Uma estratégia ampla tem de ser implementada, tanto a nível interno como a nível regional e global. A democracia está sitiada em muitos países. As tendências autoritárias estão ganhando terreno, como evidenciado por muitos relatórios de prestígio, incluindo a Economist Intelligence Unit, o projeto V-DEM, os relatórios da Freedom House e o relatório da International IDEA sobre o estado global da democracia. Precisamos estudar com mais profundidade este novo tipo de autoritarismo que está atualmente em construção, a fim de confrontá-lo de forma mais rápida e eficaz. Precisamos estar conscientes da fragilidade da democracia e dos riscos crescentes que ela enfrenta, bem como dos processos de retrocesso que estão ocorrendo em muitos países ao redor do mundo. Nenhum país é vacinado contra o vírus autoritário. Também é necessário rever e atualizar os mecanismos para a defesa regional da democracia, incluindo os estabelecidos pela Carta Democrática Interamericana, que completa 20 anos em 11 de setembro e se tornou ultrapassada diante do novo tipo de ameaças que a democracia enfrenta hoje. A Idea Internacional tem feito um duplo apelo: por um lado, para defender a democracia durante este período tão turbulento em nossa região, agravado pelo impacto da pandemia, e, por outro lado, para repensá-la a fim de avançar para uma nova geração de democracia, mais resistente e de melhor qualidade, com a capacidade de responder de forma oportuna e eficaz aos novos desafios do século 21.
Qual é o papel da desinformação, e sua ampliação nas redes sociais, na atual crise da democracia?
Novas tecnologias de informação e comunicação estão aqui para ficar e apresentar novos e difíceis desafios para a política, a integridade das eleições e a qualidade da democracia. As redes sociais e sua relação com as eleições, a política e a democracia têm, como o deus Jano, duas faces, Por um lado, essas ferramentas, quando utilizadas adequadamente, têm um efeito positivo no desenvolvimento de processos eleitorais legítimos, melhoram a qualidade da democracia, garantem o pleno exercício da liberdade de expressão, contribuem para um debate público informado e promovem a participação cidadã.

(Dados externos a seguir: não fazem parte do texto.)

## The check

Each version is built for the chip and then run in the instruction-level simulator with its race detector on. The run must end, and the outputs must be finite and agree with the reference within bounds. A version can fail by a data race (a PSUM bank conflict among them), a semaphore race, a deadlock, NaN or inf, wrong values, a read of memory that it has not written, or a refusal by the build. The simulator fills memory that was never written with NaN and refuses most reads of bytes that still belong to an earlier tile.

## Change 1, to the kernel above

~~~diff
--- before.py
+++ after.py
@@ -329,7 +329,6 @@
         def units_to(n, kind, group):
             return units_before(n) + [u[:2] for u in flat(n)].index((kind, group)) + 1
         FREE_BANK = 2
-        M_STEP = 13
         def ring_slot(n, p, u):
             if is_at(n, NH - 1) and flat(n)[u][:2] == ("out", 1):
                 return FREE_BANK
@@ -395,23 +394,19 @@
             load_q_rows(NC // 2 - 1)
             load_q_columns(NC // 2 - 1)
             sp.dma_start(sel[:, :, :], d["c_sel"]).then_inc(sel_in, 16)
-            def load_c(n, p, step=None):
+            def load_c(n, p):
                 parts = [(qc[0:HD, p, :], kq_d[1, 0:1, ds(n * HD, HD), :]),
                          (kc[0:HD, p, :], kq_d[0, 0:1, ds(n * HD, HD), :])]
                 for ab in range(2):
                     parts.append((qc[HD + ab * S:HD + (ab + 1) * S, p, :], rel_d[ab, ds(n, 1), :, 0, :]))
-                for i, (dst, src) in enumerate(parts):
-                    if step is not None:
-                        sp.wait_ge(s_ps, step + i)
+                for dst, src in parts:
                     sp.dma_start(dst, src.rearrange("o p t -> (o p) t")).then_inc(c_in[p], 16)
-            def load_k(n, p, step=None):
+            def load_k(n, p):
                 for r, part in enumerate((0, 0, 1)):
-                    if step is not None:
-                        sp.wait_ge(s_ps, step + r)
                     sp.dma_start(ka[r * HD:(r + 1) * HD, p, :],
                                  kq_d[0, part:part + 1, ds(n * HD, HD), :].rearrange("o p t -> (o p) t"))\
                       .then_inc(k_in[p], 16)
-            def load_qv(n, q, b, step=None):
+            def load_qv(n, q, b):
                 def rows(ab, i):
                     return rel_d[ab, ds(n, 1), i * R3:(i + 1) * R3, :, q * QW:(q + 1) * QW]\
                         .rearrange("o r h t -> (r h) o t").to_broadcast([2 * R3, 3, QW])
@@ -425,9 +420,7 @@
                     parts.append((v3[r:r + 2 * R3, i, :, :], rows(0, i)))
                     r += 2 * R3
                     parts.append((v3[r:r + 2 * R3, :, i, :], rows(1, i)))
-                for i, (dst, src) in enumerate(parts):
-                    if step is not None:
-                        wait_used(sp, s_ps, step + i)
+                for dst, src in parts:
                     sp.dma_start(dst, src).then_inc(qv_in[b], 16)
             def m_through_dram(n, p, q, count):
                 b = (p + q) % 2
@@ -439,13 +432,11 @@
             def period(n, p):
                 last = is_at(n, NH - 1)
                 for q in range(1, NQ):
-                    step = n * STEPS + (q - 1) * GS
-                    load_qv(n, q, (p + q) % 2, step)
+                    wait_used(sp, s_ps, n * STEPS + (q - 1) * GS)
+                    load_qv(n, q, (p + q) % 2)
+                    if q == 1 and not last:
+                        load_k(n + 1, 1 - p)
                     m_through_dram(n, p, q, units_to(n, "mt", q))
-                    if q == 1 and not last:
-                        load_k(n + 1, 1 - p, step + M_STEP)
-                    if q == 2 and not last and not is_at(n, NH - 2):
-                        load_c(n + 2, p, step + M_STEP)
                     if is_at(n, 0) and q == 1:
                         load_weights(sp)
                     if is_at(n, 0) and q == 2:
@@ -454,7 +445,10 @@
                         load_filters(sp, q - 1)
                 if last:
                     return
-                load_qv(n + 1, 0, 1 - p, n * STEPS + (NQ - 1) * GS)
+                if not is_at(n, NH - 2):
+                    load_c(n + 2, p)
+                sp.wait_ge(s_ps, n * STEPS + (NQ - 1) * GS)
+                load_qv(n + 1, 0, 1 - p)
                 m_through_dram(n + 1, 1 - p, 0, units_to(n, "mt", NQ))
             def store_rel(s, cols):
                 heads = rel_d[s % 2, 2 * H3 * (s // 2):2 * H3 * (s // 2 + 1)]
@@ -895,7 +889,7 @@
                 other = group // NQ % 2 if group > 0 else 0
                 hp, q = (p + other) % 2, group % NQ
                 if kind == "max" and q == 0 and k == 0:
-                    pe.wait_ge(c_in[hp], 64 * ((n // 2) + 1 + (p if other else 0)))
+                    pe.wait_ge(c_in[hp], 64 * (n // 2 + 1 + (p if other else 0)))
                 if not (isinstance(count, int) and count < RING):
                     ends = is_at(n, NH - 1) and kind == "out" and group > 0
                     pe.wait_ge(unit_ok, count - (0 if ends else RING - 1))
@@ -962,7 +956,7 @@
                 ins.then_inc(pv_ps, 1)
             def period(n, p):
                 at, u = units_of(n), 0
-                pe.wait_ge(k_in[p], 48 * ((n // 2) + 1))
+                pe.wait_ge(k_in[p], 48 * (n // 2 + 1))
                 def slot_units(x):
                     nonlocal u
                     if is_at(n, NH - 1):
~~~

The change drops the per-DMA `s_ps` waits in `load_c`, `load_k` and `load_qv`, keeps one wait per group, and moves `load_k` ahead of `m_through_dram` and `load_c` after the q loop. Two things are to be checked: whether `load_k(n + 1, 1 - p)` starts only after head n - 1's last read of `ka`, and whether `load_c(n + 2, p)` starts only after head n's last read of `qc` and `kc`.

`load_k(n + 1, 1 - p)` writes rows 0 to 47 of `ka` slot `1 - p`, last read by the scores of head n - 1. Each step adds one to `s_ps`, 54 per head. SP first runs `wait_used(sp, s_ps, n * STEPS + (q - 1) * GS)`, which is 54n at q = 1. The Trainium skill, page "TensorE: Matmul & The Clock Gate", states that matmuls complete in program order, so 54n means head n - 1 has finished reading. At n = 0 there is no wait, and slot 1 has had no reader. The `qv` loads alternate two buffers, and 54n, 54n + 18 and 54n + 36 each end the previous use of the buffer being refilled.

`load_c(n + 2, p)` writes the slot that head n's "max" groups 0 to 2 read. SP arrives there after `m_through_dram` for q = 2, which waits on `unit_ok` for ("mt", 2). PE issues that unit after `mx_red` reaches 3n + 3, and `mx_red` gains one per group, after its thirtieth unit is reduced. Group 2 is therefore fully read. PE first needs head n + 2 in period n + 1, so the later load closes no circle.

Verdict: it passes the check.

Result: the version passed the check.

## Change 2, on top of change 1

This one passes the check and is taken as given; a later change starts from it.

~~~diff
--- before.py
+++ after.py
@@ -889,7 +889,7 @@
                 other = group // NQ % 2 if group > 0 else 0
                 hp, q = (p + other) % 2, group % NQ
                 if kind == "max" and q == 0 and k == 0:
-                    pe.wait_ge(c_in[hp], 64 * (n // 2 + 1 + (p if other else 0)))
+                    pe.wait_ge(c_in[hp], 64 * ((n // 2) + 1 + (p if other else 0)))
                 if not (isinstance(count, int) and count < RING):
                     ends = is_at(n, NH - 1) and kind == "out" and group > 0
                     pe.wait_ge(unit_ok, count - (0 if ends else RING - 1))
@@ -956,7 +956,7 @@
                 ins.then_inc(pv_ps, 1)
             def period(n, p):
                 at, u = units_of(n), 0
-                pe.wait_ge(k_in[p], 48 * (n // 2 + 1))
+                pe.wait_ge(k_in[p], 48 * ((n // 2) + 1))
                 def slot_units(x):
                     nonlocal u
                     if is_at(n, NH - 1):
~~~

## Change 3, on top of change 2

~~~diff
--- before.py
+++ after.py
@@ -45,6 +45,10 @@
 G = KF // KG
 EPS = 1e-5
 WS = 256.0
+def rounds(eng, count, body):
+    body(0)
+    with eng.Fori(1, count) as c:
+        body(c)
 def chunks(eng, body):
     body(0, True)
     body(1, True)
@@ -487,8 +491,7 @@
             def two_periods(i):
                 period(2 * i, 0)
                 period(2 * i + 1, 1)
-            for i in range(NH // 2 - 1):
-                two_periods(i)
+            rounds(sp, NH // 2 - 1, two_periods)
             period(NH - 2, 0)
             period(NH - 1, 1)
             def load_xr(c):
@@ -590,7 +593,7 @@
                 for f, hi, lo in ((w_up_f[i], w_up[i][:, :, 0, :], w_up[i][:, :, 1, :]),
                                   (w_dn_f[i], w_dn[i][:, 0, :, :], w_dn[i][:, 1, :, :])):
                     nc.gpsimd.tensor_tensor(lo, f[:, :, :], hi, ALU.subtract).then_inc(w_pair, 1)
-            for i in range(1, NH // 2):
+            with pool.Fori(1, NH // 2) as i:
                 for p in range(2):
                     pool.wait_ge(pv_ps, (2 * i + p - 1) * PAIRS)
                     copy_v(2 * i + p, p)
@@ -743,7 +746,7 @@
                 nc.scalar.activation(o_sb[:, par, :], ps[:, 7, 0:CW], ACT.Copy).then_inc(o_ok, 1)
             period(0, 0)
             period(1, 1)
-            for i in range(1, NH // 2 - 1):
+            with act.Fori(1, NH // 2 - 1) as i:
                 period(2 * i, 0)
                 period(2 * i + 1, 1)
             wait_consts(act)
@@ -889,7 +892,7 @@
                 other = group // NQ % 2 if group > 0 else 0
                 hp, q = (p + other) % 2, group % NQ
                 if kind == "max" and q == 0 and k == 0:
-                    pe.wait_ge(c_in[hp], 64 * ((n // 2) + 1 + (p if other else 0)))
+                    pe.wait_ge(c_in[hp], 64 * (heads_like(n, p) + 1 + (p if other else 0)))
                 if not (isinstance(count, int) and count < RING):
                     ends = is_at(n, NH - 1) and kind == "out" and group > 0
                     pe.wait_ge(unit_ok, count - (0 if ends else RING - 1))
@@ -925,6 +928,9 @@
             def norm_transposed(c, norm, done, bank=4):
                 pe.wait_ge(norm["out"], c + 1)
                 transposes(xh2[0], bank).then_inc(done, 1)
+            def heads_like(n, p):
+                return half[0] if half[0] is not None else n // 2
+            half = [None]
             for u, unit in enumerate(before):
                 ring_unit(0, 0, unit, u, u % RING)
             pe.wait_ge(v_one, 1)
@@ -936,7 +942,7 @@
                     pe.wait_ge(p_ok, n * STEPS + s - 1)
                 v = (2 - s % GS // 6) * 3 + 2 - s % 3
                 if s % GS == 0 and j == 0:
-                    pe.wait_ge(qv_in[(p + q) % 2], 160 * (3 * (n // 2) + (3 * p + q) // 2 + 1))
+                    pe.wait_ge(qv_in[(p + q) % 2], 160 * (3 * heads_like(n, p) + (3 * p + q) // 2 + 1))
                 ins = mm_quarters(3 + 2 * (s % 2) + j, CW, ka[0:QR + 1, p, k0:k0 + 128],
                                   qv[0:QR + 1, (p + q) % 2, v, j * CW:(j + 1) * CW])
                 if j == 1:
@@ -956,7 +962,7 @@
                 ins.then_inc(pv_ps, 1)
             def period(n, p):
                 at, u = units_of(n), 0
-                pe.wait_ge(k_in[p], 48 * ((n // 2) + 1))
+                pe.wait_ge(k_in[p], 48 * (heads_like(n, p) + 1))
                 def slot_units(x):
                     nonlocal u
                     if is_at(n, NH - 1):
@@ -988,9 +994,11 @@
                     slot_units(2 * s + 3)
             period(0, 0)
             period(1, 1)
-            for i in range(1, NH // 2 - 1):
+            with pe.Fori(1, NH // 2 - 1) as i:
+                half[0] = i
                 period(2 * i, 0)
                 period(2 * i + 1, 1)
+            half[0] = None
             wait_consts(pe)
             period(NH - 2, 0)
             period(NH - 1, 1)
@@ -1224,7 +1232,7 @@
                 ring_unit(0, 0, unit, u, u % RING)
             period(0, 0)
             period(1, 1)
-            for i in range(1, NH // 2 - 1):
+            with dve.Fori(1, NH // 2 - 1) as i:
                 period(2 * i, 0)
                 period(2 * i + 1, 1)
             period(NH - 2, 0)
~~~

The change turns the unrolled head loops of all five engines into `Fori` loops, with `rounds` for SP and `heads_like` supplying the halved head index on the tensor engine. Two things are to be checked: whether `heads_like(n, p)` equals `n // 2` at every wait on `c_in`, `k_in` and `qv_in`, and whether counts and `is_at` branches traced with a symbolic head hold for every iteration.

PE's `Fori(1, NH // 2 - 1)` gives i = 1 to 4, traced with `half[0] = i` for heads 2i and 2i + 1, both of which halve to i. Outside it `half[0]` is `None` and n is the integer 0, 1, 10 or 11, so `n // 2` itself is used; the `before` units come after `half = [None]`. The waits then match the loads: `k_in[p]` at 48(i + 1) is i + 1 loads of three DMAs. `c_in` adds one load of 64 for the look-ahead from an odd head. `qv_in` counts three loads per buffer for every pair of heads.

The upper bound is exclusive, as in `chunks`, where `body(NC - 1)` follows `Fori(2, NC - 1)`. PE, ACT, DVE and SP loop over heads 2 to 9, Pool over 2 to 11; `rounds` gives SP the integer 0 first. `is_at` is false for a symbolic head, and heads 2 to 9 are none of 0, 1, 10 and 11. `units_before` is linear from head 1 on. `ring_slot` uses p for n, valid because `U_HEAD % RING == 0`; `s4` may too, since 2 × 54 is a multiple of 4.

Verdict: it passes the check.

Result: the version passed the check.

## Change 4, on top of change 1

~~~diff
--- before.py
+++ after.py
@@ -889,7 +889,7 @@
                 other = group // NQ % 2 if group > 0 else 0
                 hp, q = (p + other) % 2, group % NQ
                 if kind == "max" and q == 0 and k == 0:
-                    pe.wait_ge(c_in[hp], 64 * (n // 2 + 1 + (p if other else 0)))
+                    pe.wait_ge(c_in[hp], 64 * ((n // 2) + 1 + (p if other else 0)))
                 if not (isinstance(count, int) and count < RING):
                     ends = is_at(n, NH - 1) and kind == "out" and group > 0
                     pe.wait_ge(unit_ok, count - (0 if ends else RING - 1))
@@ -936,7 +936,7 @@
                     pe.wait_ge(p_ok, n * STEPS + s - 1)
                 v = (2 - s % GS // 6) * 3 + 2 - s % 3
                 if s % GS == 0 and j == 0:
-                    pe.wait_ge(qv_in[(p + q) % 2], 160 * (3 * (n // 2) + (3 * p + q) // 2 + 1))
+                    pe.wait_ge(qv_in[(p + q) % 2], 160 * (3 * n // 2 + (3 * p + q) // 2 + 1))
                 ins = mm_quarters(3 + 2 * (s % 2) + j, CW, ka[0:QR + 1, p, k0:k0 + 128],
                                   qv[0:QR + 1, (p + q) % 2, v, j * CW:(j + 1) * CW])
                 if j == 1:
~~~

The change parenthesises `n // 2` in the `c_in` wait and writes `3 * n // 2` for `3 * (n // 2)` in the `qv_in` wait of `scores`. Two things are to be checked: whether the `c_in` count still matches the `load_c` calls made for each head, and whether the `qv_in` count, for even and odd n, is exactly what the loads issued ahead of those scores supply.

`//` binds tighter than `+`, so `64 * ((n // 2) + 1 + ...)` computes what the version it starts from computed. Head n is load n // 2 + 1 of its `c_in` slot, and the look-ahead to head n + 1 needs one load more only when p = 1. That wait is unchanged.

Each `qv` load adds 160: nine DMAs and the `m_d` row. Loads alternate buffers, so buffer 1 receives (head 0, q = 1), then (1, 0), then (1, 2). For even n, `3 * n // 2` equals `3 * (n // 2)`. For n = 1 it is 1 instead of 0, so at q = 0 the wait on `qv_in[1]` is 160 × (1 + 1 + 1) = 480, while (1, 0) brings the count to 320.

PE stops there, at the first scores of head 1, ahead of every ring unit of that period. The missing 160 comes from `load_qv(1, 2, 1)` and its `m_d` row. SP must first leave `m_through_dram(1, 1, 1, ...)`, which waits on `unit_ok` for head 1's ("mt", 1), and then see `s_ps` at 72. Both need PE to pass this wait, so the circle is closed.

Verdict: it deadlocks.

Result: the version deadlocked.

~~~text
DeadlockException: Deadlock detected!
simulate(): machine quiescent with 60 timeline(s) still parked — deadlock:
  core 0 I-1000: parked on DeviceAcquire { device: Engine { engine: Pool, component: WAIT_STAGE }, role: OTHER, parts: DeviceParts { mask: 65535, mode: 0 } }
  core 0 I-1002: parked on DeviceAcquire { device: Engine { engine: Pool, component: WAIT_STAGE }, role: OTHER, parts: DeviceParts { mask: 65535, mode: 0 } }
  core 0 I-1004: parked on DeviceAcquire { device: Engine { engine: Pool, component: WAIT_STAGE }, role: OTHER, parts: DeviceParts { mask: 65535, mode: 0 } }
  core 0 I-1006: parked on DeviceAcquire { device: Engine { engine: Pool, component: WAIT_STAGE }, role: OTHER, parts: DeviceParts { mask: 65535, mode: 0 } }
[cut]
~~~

Mas, por outro lado, quando mal utilizadas, elas representam novas e sérias ameaças. As bolhas de filtragem ideológicas e as câmaras de eco geradas pelas redes sociais podem fomentar o ódio, aumentar perigosamente a polarização e facilitar a ação dos movimentos pós-verdade. Também podem contribuir para a viralização de notícias falsas e de campanhas de desinformação, afetando a condução normal das campanhas eleitorais, minando a confiança no processo e nas instituições eleitorais e manipulando o comportamento eleitoral dos cidadãos.
Como as plataformas e redes sociais devem responder aos ataques à democracia, sem restringir a liberdade de expressão?
Após o escândalo da Cambridge Analytica, as plataformas adotaram e continuam a adotar uma série de medidas destinadas a combater notícias falsas e desinformação durante os períodos eleitorais, incluindo códigos de conduta para reforçar a transparência e garantir informações confiáveis. Em um número significativo de países, dentro e fora de nossa região, os Legislativos também adotaram novas e melhores regulamentações sobre esta questão para preencher as lacunas legais existentes em muitos países da região.
Por sua vez, numerosos órgãos eleitorais, incluindo o TSE do Brasil, o INE do México e o TE do Panamá, tomaram uma postura proativa diante deste importante fenômeno e implementaram várias medidas e mecanismos, entre eles: desenvolver suas próprias capacidades institucionais e habilidades em assuntos digitais; promover debates on-line; assinar pactos éticos digitais com uma ampla coalizão de atores, como partidos políticos, organizações da sociedade civil e meios de comunicação tradicionais; chegar a acordos de colaboração – formais ou informais – com plataformas digitais; incentivar o uso responsável de redes; implementar mecanismos de verificação de fatos em colaboração com meios de comunicação tradicionais, universidades, grupos de reflexão e organizações da sociedade civil; implementar campanhas de educação digital para os cidadãos e sobre conteúdos educacionais sobre o processo eleitoral; e fomentar a cooperação horizontal entre os órgãos eleitorais e compartilhar boas práticas e lições aprendidas em relação a este fenômeno, tudo com o objetivo de mitigar os excessos e efeitos negativos das redes sociais durante as campanhas eleitorais e, ao mesmo tempo, maximizar seus efeitos positivos, sempre tomando cuidado para que estas medidas não afetem o pleno gozo da liberdade de expressão. Mas a liberdade de expressão não deve e não pode ser mal utilizada ou manipulada para propagar com impunidade notícias falsas ou campanhas de desinformação destinadas a deslegitimar um processo eleitoral ou atacar as instituições ou a própria democracia.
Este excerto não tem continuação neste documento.